ACTIVITY:
In the lines below, look for "identity". Copy each line where it appears.

INFORMATION SHOWN:
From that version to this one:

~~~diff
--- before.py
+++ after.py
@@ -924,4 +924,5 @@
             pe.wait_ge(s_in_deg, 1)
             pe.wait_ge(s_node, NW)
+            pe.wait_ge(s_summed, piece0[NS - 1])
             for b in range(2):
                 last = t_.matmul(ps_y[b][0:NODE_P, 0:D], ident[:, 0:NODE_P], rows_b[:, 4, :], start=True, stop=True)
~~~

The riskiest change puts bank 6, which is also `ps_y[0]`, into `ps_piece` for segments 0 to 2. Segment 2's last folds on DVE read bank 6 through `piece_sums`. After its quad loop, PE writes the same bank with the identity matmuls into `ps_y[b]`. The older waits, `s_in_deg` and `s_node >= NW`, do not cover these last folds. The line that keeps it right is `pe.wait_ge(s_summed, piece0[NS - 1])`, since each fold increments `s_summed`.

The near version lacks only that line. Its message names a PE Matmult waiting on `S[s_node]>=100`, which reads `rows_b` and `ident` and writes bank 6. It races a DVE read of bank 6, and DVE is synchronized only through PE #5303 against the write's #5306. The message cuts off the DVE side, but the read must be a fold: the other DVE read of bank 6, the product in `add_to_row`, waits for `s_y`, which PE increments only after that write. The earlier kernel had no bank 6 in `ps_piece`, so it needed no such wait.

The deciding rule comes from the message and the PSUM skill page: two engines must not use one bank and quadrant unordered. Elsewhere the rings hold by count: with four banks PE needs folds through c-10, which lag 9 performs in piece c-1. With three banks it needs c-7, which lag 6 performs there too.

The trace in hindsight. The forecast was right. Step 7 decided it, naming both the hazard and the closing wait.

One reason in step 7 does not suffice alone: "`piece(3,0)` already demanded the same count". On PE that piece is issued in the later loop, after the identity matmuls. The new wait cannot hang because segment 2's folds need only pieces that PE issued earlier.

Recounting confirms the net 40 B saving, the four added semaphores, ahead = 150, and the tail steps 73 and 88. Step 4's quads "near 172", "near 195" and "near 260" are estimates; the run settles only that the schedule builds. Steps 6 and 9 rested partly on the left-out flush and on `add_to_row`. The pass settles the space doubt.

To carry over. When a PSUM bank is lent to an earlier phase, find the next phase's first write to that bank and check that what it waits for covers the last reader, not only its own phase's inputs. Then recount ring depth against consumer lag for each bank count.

EXPECTED OUTPUT:
The riskiest change puts bank 6, which is also `ps_y[0]`, into `ps_piece` for segments 0 to 2. Segment 2's last folds on DVE read bank 6 through `piece_sums`. After its quad loop, PE writes the same bank with the identity matmuls into `ps_y[b]`. The older waits, `s_in_deg` and `s_node >= NW`, do not cover these last folds. The line that keeps it right is `pe.wait_ge(s_summed, piece0[NS - 1])`, since each fold increments `s_summed`.
One reason in step 7 does not suffice alone: "`piece(3,0)` already demanded the same count". On PE that piece is issued in the later loop, after the identity matmuls. The new wait cannot hang because segment 2's folds need only pieces that PE issued earlier.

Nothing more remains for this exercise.